Case against North Coast Rail Authority brought by Friends of the Eel River and Californians Against Toxics to be reheard

San Francisco – The California Supreme Court today agreed that the North Coast Rail Authority must comply with environmental review requirements under the California Environmental Quality Act (CEQA) with respect to the reopening tracks that run from Novato into Humboldt County.  At issue was whether federal laws that govern railroads preempt California’s bedrock environmental statute, CEQA.

“California’s environmental laws must apply to public projects, plain and simple,” noted Amy Bricker, attorney with Shute, Mihaly & Weinberger, LLP, who represented Friends of the Eel River in the case. “Convoluted arguments about federal preemption don’t change the facts: public agencies have an obligation to disclose environmental impacts and minimize them to the extent feasible.”

As the Supreme Court’s opinion states, there is no clear language in federal law “that would direct us to the surprising conclusion that a state must operate without its usual tools and guidelines when it becomes an owner-participant in the railroad industry.”

The North Coast Rail Authority (NCRA) is a state agency that partnered with a private enterprise, Northwestern Pacific Railroad Co., to make repairs to and begin re-operating the defunct freight rail line, which has been dormant since 1998. NCRA applied for and received millions of dollars from the California Transportation Commission, which requires CEQA review for its funding. Under CEQA, project proponents must analyze likely environmental impacts and identify opportunities to reduce them. As noted in the court’s decision, “NCRA is not an independent corporation or a private company, but an arm of the state, created and funded by the state to carry out goals established by the Legislature.  What rule of decision … other than whim would guide NCRA’s decisions, if not state law?”

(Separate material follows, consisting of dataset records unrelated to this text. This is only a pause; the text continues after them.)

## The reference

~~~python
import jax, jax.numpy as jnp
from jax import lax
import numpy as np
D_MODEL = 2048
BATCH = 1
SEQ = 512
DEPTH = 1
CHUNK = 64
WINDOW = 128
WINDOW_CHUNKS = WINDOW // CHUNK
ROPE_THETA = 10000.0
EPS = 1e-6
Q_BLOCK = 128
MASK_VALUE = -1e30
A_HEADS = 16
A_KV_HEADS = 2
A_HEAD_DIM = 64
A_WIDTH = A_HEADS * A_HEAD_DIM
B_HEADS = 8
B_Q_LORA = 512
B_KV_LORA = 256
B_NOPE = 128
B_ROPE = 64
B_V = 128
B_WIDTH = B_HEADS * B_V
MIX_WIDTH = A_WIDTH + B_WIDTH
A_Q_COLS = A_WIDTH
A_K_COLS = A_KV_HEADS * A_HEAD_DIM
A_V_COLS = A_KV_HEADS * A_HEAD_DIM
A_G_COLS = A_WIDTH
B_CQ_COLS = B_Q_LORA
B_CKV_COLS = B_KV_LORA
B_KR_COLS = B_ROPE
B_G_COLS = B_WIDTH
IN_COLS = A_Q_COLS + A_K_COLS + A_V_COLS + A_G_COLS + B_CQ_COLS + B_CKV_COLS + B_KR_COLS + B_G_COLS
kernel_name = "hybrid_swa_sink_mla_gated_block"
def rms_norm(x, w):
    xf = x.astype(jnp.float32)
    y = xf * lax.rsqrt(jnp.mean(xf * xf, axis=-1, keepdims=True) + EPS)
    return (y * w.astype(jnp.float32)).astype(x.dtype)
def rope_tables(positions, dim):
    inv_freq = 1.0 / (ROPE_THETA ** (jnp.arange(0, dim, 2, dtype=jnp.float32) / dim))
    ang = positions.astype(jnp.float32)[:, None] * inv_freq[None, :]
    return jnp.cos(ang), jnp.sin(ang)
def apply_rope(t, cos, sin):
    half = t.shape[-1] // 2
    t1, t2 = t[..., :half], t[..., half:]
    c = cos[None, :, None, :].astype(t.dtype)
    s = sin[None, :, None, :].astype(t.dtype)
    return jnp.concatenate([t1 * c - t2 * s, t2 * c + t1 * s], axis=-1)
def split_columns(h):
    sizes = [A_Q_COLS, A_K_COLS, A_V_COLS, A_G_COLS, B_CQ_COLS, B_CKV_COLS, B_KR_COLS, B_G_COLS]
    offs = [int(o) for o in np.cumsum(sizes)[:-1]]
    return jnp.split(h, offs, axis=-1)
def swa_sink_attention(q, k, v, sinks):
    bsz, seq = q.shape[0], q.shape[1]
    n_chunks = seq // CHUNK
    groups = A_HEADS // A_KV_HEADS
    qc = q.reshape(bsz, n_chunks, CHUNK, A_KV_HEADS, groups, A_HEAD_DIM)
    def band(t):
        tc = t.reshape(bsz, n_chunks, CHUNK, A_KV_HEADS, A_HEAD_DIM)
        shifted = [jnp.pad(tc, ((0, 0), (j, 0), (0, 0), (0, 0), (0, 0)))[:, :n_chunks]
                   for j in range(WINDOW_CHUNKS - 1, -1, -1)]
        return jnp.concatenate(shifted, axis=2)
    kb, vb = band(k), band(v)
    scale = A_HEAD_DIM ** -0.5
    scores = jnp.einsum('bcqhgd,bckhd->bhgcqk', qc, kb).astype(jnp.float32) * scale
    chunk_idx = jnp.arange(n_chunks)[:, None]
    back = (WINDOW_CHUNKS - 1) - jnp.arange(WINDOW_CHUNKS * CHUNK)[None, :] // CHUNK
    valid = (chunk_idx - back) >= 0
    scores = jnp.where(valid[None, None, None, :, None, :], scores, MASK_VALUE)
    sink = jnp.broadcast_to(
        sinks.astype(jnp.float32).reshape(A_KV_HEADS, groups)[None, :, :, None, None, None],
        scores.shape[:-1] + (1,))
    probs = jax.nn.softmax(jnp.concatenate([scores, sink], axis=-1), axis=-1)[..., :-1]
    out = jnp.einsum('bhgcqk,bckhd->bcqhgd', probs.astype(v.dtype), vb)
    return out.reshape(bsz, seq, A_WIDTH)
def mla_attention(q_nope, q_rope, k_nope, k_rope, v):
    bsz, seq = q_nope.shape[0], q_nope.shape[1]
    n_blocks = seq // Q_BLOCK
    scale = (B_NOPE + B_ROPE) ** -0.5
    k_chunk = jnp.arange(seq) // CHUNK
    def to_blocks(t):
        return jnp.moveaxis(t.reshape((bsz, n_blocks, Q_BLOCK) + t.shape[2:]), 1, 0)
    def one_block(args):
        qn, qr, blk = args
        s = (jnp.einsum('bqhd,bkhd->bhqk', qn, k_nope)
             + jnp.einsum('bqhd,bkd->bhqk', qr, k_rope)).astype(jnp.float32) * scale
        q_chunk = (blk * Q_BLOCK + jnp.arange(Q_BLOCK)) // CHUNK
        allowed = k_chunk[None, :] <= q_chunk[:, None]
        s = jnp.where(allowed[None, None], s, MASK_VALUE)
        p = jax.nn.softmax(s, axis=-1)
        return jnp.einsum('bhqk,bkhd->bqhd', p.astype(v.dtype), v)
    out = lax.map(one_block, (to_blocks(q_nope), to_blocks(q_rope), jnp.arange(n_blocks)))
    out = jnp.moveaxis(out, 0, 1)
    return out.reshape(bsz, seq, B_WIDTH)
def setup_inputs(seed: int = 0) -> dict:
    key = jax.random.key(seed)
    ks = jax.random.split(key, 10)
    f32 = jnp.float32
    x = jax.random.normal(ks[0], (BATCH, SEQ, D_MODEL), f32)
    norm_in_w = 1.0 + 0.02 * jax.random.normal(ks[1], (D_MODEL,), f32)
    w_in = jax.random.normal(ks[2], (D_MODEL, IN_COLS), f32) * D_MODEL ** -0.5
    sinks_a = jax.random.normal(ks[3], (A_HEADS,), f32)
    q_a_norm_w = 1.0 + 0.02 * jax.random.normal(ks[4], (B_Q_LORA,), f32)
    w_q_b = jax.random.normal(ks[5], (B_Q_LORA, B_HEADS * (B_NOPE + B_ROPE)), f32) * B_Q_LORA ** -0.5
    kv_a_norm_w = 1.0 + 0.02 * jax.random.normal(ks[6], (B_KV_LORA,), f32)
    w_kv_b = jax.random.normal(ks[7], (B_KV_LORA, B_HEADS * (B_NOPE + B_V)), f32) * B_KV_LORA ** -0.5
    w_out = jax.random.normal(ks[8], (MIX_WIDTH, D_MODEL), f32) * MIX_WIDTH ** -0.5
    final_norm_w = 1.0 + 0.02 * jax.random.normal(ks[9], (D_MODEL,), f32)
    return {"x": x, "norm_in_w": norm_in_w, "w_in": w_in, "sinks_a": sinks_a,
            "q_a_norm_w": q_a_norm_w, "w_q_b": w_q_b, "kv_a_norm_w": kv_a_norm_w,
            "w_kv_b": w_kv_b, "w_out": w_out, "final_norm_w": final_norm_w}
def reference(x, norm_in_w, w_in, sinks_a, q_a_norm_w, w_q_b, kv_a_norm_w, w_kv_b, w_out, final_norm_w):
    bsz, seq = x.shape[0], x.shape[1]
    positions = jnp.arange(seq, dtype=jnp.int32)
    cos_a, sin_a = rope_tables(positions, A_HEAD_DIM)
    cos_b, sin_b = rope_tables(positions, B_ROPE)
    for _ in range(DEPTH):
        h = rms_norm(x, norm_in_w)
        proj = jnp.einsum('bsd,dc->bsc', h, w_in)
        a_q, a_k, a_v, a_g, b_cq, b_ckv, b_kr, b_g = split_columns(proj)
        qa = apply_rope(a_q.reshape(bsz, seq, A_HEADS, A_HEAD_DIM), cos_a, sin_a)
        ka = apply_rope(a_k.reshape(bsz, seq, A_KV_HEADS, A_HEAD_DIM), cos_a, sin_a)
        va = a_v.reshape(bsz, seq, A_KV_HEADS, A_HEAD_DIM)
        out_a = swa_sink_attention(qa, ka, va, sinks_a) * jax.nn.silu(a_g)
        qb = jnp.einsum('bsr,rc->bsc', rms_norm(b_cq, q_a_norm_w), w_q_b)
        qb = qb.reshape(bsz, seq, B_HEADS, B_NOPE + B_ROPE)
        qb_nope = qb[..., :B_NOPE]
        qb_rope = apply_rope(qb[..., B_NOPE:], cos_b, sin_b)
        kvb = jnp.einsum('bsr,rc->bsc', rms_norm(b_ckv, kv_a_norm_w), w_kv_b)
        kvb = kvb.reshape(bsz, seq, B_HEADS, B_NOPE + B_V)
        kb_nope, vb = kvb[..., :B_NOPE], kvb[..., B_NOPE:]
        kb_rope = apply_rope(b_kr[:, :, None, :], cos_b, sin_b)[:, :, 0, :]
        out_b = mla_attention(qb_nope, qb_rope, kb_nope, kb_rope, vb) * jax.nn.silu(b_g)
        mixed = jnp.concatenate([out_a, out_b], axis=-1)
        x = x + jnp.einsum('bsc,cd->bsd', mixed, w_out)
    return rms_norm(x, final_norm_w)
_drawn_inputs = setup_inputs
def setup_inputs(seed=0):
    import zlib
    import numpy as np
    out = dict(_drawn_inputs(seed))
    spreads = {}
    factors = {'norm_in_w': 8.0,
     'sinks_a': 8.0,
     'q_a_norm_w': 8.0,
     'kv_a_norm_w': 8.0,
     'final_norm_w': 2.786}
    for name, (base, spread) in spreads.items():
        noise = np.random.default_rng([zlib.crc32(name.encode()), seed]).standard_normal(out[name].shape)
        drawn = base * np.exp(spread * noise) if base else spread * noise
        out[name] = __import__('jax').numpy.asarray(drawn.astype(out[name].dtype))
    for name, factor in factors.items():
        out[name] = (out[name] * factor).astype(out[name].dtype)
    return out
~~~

“The Supreme Court affirms our position that NCRA is accountable as a public agency to California’s governing environmental principles. Responsibilities to California citizens may not be shirked by invoking federal law, or dodged when millions of taxpayer dollars have been taken. In particular, NCRA is obligated to disclose and remedy the extensive toxic materials contaminating the soil along its rail line,” said Patty Clary, Executive Director of Californians for Alternatives to Toxics. “CATs is indebted to our hard-working legal team, including Golden Gate University Environmental Law and Justice Clinic and Stanford University Environmental Law Clinic.”

NCRA initially prepared an Environmental Impact Report under CEQA. But after Friends of the Eel River and Californians for Alternatives to Toxics sued to remedy the grossly inadequate report, NCRA argued that CEQA was preempted by federal law. The lower courts agreed with NCRA, but the California Supreme Court reversed, agreeing with the environmental groups.

“In deciding whether to reopen its rail line, NCRA must account for the significant harm it will cause to the Eel River and its native species,” added Scott Greacen, Executive Director of Friends of the Eel River. “There’s no way for us to know how rail line operations will affect fish and water quality without a legally adequate environmental review. This rail line is a public asset, and NCRA has an obligation to minimize harm on California’s natural resources.”

Historically, the rail line in question was designed to carry freight from the Port of Eureka to the San Francisco Bay, but over time the line became so dilapidated that it has not been usable. It passes through the environmentally sensitive and geologically unstable Eel River Canyon. Prior to its closure, rail operators routinely dumped large amounts of rock and debris that fell from canyon walls into the Eel River, harming water quality and blocking fish passage for the river’s native salmon and steelhead populations.

NCRA argued that the Interstate Commerce Commission Termination Act preempted CEQA because a federal agency has some authority over rail licensing and operations. But since NCRA’s line is state-owned and state-funded, the California Supreme Court agreed that federal law cannot interfere with core state business unless it explicitly states that the federal regulation at hand trumps state requirements. In this situation, state law governs.

The California Supreme Court reversed the Appellate Court and remanded the case for further proceedings.